__WORK INSTRUCTION__:
Write out exactly the lines of the entries below from the one holding "Independent VectorE adds" to the one holding "TensorE's fp32r products", inclusive, and leave out all other lines.
─── INPUT MATERIAL ───
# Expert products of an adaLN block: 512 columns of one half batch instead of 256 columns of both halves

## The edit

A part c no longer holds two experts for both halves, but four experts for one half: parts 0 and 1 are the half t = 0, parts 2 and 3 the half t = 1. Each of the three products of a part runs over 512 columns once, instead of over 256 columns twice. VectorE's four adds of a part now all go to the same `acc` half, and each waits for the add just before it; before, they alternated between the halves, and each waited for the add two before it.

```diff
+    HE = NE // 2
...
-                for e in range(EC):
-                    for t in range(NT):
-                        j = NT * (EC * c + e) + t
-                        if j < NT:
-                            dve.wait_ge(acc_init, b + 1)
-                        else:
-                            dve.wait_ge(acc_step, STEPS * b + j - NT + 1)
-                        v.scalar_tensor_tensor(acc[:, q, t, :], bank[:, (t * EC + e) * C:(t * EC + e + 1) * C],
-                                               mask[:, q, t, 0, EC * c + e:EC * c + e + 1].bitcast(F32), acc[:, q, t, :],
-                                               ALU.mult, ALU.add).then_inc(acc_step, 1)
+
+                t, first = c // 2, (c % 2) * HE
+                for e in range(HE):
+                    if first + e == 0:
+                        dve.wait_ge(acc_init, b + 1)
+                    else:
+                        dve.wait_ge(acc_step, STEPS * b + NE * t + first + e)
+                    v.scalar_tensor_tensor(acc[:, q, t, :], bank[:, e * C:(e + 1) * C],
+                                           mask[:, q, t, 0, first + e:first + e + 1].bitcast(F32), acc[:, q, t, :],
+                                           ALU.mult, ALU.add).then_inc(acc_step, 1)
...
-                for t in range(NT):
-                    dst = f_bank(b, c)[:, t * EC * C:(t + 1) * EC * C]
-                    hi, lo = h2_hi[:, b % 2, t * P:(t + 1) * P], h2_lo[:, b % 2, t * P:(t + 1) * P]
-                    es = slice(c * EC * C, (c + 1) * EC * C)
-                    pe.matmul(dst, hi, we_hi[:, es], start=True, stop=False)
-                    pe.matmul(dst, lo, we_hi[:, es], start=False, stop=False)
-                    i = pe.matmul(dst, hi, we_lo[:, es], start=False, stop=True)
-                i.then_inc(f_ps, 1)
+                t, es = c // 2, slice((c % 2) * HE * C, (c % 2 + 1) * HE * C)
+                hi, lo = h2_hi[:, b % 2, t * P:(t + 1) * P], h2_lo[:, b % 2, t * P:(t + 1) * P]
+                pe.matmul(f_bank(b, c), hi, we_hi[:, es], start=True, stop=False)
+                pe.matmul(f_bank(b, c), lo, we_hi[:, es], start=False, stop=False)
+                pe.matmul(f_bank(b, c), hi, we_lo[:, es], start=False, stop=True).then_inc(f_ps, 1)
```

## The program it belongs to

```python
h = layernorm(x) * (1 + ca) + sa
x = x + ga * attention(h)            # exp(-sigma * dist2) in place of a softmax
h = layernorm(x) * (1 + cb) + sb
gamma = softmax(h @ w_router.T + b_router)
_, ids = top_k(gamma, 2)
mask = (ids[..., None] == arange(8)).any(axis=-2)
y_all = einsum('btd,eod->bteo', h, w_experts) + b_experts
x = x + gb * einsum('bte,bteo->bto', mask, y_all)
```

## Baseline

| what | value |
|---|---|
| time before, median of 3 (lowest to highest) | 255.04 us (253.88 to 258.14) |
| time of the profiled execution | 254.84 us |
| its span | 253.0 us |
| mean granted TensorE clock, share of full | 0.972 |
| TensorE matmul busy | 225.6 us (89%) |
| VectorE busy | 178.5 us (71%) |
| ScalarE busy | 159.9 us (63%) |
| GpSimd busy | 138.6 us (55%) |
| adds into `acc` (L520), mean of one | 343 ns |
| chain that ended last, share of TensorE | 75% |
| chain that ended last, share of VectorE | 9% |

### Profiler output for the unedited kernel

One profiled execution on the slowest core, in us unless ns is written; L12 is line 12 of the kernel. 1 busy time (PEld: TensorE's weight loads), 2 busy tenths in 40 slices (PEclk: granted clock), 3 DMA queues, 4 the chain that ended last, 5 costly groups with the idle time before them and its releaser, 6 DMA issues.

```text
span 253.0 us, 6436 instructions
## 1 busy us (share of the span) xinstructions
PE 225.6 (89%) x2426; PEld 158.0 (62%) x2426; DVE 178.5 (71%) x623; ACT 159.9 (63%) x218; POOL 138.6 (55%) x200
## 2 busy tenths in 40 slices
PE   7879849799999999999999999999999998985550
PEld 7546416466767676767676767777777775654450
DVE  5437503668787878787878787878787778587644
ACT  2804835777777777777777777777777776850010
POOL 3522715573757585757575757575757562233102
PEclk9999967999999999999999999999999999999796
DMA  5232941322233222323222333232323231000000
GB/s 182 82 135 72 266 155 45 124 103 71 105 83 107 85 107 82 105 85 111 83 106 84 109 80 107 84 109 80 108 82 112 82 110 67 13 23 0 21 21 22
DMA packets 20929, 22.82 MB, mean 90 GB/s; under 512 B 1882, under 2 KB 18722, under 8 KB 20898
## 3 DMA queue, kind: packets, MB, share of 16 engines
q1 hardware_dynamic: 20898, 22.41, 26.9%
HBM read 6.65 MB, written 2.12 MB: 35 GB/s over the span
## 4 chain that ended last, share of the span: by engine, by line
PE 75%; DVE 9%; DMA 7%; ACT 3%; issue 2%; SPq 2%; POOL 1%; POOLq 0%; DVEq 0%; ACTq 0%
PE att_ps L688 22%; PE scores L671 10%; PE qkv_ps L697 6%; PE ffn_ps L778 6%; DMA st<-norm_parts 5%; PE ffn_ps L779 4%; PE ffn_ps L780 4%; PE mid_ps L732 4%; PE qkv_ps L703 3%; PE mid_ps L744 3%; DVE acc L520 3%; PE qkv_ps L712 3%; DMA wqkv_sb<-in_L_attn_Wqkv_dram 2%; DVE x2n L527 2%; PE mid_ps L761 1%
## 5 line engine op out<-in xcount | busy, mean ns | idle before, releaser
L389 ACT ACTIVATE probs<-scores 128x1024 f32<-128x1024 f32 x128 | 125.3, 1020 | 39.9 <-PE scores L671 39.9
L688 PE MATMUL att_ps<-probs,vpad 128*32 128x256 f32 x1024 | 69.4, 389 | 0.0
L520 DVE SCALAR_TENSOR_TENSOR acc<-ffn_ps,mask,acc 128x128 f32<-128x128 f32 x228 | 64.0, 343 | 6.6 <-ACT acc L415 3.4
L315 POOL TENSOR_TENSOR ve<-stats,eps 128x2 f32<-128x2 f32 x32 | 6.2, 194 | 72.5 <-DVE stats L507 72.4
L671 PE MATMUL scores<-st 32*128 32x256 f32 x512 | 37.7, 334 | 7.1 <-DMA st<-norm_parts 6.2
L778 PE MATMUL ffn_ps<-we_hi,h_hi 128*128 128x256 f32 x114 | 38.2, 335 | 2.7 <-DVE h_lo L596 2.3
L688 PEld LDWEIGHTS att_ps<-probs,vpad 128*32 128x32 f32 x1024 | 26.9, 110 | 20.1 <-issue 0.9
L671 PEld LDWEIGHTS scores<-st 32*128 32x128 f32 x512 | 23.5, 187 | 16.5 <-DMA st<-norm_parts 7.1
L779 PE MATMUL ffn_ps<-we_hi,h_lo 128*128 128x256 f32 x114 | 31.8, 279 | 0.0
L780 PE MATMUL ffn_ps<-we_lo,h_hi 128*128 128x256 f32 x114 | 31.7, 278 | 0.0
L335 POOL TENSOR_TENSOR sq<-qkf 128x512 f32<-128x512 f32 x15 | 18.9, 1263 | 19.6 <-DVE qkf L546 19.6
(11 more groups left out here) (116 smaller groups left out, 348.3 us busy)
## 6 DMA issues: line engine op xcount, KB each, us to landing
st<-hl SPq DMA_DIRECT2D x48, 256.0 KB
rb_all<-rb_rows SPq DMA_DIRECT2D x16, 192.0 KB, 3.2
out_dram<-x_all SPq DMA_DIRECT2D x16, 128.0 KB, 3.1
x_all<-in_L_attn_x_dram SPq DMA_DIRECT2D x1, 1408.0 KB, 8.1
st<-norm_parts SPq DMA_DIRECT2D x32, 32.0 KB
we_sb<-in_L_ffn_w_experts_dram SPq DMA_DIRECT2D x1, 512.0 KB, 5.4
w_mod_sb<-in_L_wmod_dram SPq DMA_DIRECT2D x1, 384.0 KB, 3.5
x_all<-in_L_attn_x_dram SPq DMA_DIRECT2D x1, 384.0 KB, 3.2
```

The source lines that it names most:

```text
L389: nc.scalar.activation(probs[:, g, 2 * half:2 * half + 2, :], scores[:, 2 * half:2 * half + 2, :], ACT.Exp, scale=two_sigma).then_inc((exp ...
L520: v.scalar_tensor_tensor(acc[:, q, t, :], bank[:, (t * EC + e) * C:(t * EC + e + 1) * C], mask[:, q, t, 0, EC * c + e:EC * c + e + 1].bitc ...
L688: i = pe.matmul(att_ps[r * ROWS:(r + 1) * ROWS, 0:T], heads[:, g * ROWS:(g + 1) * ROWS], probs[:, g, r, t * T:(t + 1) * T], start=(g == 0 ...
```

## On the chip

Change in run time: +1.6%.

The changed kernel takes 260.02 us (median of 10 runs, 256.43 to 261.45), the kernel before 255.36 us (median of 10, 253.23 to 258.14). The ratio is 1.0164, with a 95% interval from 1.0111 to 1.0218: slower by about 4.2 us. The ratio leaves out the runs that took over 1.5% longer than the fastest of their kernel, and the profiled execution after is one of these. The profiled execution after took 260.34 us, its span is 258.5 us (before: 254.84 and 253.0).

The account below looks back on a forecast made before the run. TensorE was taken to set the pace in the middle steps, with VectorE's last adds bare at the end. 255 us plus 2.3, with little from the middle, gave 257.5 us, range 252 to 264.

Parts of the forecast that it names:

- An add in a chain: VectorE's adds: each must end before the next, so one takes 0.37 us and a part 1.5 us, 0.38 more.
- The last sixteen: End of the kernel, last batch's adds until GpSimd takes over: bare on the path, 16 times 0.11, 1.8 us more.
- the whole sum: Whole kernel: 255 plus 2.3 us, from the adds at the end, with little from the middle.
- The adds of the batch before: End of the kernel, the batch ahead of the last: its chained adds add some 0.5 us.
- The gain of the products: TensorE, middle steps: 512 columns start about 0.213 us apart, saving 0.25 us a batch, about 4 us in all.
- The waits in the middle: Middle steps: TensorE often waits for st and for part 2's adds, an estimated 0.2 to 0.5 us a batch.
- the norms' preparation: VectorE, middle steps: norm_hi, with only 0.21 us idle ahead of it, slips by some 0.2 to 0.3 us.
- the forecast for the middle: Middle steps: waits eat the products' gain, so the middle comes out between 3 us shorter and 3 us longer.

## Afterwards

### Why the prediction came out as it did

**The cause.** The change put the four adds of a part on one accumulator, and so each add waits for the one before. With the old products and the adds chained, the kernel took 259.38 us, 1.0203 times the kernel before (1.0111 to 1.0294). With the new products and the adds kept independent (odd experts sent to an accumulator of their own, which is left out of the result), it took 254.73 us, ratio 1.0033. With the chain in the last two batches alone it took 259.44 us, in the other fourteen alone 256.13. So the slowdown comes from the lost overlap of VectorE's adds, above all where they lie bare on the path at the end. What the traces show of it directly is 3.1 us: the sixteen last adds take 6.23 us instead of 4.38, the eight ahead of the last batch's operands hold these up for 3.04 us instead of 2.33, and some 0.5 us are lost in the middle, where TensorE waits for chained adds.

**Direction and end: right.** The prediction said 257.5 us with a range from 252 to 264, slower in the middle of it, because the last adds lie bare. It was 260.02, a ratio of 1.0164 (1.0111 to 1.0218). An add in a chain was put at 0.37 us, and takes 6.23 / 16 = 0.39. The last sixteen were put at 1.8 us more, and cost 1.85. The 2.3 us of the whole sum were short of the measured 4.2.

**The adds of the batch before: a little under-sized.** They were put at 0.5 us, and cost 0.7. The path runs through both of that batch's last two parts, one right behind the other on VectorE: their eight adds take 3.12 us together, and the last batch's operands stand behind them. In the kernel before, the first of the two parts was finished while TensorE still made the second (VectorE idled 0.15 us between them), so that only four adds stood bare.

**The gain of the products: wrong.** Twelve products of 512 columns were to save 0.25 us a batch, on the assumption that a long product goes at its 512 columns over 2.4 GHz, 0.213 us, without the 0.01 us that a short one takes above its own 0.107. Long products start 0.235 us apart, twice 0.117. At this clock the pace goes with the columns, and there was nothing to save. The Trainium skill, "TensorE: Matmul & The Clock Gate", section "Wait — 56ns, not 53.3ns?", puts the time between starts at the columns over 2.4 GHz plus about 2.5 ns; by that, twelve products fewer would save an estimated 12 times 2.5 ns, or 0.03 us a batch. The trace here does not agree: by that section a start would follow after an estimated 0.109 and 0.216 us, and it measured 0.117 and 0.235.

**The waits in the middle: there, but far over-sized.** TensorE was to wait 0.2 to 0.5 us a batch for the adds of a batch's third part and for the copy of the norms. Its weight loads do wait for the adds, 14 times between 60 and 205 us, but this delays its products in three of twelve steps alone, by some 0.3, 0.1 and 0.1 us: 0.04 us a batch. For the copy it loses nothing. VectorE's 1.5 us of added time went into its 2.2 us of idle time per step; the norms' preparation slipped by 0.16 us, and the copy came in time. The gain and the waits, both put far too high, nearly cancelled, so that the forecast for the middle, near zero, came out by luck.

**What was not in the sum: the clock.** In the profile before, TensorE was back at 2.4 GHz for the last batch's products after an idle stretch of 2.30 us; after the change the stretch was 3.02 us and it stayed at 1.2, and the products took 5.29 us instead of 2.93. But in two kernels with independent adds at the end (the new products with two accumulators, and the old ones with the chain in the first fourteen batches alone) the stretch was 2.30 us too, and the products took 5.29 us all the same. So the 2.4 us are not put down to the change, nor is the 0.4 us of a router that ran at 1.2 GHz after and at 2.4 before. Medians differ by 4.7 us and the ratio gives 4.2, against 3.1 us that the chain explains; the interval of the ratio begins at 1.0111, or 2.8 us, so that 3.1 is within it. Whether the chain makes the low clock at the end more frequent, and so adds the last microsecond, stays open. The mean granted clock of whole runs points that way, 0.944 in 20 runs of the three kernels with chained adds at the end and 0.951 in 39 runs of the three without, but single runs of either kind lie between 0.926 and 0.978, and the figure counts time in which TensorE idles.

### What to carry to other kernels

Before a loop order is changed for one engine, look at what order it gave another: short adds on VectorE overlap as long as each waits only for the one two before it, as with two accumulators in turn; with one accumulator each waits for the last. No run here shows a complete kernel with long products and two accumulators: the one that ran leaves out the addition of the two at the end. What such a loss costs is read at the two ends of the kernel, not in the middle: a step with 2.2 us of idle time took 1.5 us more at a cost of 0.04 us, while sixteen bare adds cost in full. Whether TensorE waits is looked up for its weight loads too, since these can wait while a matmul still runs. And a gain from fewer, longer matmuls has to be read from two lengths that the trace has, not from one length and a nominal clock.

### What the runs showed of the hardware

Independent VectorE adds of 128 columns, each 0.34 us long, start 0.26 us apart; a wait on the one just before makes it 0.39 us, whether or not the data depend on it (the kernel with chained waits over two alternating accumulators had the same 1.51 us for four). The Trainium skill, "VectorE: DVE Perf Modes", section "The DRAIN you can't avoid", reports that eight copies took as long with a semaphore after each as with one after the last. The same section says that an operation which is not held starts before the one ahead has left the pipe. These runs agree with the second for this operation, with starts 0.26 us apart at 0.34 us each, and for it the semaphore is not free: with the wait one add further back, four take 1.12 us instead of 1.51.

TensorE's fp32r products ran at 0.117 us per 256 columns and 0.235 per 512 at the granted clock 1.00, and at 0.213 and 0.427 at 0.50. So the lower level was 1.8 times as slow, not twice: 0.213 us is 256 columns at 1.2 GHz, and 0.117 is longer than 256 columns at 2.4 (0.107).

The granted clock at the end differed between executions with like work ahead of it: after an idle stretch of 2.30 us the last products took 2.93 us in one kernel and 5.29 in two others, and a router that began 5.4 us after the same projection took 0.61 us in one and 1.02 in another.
───
__SOLUTION TO THIS TASK__:
Independent VectorE adds of 128 columns, each 0.34 us long, start 0.26 us apart; a wait on the one just before makes it 0.39 us, whether or not the data depend on it (the kernel with chained waits over two alternating accumulators had the same 1.51 us for four). The Trainium skill, "VectorE: DVE Perf Modes", section "The DRAIN you can't avoid", reports that eight copies took as long with a semaphore after each as with one after the last. The same section says that an operation which is not held starts before the one ahead has left the pipe. These runs agree with the second for this operation, with starts 0.26 us apart at 0.34 us each, and for it the semaphore is not free: with the wait one add further back, four take 1.12 us instead of 1.51.

TensorE's fp32r products ran at 0.117 us per 256 columns and 0.235 per 512 at the granted clock 1.00, and at 0.213 and 0.427 at 0.50. So the lower level was 1.8 times as slow, not twice: 0.213 us is 256 columns at 1.2 GHz, and 0.117 is longer than 256 columns at 2.4 (0.107).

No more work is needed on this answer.